Based on linear approximation, the method builds on the idea of the tangent plane in multivariable calculus. In the given problem, the total differential \(df\) helps us approximate how the function \(f(x, y) = x^2y - xy^2\) changes as we move from the point \((2,3)\) to the point \(2.04, 3.06)\). The formula for the total differential is given by:
  • \(df = f_x(x,y) dx + f_y(x,y) dy\)
This allows us to approximate changes in \(f\) based on small changes \(dx\) and \(dy\) in \(x\) and \(y\), respectively. In the solution,
  • \(dx = 2.04 - 2 = 0.04\)
  • \(dy = 3.06 - 3 = 0.06\)
By substituting these into the equation for \(df\), we found that the function’s value changes by approximately \(-0.36\). Such methods are commonly used in science and engineering to make quick estimates when exact values are computationally intensive to obtain.
Calculus
Calculus is the mathematical study of change and motion, employing concepts such as derivatives and integrals. In this exercise, we explore the derivative aspect of calculus through total differentials and partial derivatives.

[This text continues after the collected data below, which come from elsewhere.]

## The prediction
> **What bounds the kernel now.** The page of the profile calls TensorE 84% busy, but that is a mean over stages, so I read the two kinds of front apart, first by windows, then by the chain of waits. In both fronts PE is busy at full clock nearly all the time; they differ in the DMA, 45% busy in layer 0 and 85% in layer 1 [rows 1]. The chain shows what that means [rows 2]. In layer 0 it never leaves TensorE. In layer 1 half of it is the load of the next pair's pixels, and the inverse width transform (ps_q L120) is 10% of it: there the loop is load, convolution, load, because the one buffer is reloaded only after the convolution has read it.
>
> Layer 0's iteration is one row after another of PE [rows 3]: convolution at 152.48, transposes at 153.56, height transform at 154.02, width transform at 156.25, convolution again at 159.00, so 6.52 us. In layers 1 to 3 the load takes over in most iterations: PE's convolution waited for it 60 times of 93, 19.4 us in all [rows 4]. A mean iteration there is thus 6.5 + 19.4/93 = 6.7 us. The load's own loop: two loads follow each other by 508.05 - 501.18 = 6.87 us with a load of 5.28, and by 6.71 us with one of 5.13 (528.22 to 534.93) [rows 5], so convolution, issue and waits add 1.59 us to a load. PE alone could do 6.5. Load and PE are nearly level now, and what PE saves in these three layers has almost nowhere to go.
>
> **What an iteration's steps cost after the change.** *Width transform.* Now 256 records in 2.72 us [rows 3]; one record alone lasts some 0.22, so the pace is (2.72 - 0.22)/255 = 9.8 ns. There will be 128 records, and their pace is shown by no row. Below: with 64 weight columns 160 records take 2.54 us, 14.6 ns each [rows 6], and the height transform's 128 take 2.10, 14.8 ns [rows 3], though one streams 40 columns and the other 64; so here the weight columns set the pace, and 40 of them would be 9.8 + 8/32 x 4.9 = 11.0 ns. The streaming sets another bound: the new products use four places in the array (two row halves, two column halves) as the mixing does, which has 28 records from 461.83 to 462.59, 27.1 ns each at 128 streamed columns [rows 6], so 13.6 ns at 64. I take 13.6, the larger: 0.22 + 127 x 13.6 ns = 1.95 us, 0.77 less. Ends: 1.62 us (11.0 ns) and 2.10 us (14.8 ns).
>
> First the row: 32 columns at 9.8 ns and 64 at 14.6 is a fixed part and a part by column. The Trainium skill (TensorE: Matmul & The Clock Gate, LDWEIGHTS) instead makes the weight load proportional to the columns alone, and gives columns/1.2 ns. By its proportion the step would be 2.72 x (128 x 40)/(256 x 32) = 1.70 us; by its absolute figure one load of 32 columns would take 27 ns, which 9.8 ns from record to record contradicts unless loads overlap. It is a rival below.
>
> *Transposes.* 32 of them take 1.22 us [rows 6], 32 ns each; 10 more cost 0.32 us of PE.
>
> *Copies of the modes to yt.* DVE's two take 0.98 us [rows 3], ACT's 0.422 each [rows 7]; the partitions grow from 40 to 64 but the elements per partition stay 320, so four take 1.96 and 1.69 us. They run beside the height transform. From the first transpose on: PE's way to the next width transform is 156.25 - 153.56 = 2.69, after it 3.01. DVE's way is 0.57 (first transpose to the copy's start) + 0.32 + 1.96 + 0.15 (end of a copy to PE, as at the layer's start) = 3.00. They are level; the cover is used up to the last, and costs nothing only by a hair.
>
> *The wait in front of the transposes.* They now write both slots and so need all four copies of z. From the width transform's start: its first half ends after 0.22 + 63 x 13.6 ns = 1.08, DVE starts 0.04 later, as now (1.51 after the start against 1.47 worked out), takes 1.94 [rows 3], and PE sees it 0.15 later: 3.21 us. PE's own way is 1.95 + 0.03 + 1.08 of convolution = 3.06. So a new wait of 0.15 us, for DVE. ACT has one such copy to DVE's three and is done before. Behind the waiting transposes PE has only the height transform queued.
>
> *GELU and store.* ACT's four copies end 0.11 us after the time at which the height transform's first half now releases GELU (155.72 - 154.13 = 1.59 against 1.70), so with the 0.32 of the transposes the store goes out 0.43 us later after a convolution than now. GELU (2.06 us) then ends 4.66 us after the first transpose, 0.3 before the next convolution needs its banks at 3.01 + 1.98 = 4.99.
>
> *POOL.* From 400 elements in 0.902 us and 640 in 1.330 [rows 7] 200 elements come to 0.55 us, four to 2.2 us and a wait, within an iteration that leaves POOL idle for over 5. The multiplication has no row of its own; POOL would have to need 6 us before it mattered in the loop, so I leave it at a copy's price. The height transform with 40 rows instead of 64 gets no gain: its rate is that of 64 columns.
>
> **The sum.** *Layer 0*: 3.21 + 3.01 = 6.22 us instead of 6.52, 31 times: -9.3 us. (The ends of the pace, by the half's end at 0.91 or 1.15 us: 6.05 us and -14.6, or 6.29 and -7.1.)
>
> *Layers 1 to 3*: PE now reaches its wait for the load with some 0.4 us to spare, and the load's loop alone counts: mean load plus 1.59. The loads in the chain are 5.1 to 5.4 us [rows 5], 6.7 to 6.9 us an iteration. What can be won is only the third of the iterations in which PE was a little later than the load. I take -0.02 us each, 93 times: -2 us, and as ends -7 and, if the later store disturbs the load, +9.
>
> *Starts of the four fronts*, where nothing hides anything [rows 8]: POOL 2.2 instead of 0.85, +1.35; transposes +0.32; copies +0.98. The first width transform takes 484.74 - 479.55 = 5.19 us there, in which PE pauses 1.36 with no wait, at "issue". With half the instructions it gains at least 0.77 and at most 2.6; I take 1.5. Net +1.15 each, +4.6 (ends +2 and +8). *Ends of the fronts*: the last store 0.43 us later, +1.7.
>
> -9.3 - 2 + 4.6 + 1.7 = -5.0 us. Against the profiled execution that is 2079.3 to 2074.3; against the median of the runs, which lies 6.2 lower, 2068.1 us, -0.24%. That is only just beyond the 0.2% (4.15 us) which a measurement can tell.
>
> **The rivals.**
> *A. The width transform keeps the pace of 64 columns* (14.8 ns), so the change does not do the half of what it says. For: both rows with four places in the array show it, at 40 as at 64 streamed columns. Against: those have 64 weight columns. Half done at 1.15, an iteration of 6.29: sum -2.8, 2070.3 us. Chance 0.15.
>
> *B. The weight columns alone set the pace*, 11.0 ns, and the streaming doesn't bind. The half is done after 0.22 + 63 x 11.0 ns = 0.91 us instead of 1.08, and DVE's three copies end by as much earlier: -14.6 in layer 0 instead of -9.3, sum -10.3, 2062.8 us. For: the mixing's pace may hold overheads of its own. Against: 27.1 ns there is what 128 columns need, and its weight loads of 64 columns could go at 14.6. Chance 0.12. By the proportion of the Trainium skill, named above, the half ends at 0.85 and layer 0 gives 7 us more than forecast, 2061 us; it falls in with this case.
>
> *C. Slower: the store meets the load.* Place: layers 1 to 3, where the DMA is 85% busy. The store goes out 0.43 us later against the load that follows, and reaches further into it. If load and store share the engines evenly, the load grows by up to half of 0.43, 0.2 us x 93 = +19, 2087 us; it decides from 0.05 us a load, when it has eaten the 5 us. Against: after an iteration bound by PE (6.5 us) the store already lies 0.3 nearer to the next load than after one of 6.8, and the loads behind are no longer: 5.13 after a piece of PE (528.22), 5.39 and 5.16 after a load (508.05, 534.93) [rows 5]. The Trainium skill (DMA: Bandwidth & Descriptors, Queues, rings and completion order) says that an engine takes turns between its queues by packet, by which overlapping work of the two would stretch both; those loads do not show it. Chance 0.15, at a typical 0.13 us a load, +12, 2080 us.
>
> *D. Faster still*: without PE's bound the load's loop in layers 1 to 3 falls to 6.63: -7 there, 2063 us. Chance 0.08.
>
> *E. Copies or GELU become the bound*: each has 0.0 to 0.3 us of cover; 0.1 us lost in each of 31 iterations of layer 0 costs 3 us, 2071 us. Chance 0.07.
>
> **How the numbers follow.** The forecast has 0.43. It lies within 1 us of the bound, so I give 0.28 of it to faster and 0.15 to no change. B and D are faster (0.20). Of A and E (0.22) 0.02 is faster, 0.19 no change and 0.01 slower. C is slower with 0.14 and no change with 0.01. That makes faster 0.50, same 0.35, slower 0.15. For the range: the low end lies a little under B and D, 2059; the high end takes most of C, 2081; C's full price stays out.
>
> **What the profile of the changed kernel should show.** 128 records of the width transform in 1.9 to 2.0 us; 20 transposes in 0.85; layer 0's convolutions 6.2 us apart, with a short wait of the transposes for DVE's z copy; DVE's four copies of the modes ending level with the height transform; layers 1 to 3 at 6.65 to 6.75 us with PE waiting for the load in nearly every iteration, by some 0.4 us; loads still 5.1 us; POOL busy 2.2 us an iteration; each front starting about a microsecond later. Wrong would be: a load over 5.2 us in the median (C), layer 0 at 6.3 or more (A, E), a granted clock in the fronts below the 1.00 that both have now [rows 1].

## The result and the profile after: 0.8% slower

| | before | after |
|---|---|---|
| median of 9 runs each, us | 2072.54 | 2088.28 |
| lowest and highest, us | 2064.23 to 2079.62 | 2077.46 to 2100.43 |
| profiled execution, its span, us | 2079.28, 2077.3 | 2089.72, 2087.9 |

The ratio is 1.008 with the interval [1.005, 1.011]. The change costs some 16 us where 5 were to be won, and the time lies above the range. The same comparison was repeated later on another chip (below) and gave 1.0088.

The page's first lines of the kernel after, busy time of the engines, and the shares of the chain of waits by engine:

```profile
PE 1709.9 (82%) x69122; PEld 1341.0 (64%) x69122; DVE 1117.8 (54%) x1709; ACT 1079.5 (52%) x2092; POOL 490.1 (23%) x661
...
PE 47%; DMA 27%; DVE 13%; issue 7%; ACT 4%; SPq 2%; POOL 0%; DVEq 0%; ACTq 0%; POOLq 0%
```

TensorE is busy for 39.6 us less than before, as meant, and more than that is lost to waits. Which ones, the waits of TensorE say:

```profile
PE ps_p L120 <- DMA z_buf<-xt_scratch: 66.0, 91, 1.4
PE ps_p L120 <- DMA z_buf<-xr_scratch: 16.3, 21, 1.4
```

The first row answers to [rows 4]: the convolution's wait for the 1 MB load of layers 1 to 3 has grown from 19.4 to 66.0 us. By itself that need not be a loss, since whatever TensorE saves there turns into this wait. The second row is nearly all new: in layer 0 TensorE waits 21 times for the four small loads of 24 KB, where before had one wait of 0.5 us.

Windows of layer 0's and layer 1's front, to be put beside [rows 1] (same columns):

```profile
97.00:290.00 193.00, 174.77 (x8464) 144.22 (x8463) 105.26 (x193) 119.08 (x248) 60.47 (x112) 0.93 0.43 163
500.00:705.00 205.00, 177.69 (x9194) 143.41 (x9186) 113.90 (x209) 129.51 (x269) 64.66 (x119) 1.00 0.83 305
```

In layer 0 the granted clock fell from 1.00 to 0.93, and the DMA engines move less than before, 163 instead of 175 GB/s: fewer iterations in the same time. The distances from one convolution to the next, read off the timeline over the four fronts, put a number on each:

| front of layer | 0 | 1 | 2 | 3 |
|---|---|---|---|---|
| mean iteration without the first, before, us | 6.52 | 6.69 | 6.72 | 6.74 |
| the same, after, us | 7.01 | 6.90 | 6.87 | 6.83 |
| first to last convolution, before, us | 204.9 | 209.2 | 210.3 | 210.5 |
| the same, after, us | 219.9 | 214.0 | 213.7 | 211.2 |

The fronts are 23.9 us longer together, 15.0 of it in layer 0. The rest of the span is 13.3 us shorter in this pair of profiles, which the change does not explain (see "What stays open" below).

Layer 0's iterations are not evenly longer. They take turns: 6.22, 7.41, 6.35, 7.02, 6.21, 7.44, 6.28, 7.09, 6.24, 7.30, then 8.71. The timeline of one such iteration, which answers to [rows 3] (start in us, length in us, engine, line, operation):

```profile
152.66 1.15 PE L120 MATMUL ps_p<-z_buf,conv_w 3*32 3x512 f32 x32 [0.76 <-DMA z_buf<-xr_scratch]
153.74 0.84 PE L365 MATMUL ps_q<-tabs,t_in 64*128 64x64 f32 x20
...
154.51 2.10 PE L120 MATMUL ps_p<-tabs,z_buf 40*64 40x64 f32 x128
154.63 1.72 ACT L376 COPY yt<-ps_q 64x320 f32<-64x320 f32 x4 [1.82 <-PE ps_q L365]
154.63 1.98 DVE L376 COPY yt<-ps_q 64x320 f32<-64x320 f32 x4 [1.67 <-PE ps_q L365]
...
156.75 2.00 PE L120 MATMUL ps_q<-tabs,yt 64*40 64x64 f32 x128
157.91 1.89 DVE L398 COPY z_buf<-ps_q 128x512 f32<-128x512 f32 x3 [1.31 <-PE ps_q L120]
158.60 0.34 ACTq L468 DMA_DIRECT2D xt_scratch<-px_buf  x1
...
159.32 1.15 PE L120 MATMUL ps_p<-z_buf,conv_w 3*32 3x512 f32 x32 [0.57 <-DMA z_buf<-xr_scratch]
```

Derivatives, whether ordinary or partial, play a crucial role in understanding how functions behave. The partial derivatives \(f_x\) and \(f_y\) are specialized derivatives that tell us the instantaneous rate of change of the function in different directions. The concept of total differential combines these derivatives to approximate how a function changes across multiple dimensions, offering a way to linearize complex functions locally.

For example,
  • In a single-variable function, the derivative gives a linear approximation right on its tangent.
  • In multivariable calculus, total differentials extend this idea to surfaces or higher-dimension spaces. This allows us to explore the function’s behavior not just along a line but across a plane or surface.
Calculus tools like these empower scientists and engineers to predict and model real-world situations effectively, crafting approximations and predictions that can be refined with more precise data.